I read a post by my cousin today discussing the story of a friend of hers. To make a long story short... he trusted his wife, was a doting husband, and thought he had a decent enough marriage. He picked up her phone one day to find a social media site ... though she made him delete all of his (due to her jealousy). When he confronted her, she acted very defensively and even angry. He later joined FB and she would not accept any friend requests from him nor allow him to list her as his wife. In the end, through a dummy account, he found out that she was flirting with other men and possibly meeting them for ''innocent'' drinks. This hurt fueled him to friend ever woman, ex, and pretty face he found on Facebook. After a few seemingly innocent flirting back and forth with another woman, they met - but did not sleep together. Feeling guilty, he told his wife. They are now getting divorced.
This made my mind wander in so many directions. Part of me wanted to shake my head. Do you ever hear a story that seems like a train wreck in slow motion... you cringe before the ending because you already know whats going to happen? It was sorta like that... but at the same time, I wanted to laugh. In the end... Facebook ruined their marriage. But really it didn't. Their marriage was ruined way before Facebook entered the picture.
Then I also began to think of jealousy in general... as well as trust. I'm an overly trusting person when it comes to relationships. Sometimes I'm so secure that people have to give me that, "what you talkin' bout, Willis?" face. But I am trusting... and believe that's how good relationships are based. In the end though, this man was also trusting... and look where it left him... in the middle of a divorce, being both deceived and deceitful. Am I too trustful? There is definitely what can be referred to as a healthy dose of jealousy in any relationship. It's natural to feel a little possessive of those you care about.
Then I thought about trust on it's own. I've always thought to myself that there are two very clear motivators for trust issues in a relationship... your past and your trust within yourself.

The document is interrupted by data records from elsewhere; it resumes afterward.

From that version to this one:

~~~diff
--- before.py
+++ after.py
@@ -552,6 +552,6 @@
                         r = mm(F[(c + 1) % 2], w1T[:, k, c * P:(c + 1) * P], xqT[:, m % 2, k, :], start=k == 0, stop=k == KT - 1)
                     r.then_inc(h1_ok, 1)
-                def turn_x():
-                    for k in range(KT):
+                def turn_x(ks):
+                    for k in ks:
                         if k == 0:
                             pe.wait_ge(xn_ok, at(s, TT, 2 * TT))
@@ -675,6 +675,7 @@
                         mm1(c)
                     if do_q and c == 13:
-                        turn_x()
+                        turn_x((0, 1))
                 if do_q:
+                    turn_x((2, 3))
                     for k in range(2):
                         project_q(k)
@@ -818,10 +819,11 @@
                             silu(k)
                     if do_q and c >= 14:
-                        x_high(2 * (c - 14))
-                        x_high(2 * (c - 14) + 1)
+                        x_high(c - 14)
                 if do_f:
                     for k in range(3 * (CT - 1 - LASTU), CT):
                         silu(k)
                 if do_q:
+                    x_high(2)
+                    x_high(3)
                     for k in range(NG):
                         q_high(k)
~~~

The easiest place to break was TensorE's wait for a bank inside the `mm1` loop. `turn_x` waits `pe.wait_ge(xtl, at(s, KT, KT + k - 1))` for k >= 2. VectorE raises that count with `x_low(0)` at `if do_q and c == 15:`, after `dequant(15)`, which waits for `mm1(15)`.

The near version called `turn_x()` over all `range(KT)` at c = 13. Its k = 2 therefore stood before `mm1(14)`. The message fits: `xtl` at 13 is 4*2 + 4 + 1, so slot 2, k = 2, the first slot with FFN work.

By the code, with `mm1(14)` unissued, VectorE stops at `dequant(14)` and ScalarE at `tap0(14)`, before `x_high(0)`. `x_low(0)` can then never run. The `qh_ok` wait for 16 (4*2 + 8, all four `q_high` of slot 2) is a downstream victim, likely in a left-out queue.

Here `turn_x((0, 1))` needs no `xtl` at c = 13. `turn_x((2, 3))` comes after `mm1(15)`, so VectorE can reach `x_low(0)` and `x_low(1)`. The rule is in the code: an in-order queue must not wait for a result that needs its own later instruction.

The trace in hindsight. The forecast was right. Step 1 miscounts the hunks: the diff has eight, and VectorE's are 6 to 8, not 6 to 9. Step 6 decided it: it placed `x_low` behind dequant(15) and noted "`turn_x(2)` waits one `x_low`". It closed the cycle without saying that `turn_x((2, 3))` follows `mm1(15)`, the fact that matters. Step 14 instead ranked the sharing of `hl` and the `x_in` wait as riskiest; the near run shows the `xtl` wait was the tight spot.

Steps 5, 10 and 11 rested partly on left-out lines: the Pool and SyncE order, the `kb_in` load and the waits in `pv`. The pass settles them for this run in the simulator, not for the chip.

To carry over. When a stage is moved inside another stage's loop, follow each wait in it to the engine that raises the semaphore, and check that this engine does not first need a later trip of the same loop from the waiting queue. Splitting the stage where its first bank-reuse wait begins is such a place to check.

I think it's fair to say that any man or woman who has been the victim of adultery would feel nervous and have trouble trusting their future partners. It's self defense. They felt what hurt someone can make them feel by infidelity and they don't want to feel that again. But their new partner may be faithful and be punished for someone else's past actions. If they love each other, they'd need to work on it. The partner would need to be patient and talk things through. Maybe even be overly open about details that would normally not need to be communicated. And the victim of infidelity would need to give it an honest effort to not see cheater in every new partner that comes along.
I also think that people who have cheated in the past, thought about cheating, or came close to cheating are generally more insecure about being cheated on than the average person who does not have these feelings or past. When you know how easy it could be, you wonder how easy it could be for them. If you have cheated and know that you can still look yourself in the mirror the next day and sleep in your bed next to your mate at night with nearly no consequence but a slightly cracked vision of yourself... you realize how easy it can be.
Clearly, I am no expert on the issue. Nor am I a therapist of any kind. But from my own experiences and understanding, these are my 2 cents. And that's all they are likely worth.
I hope all you out there are never on either side of infidelity.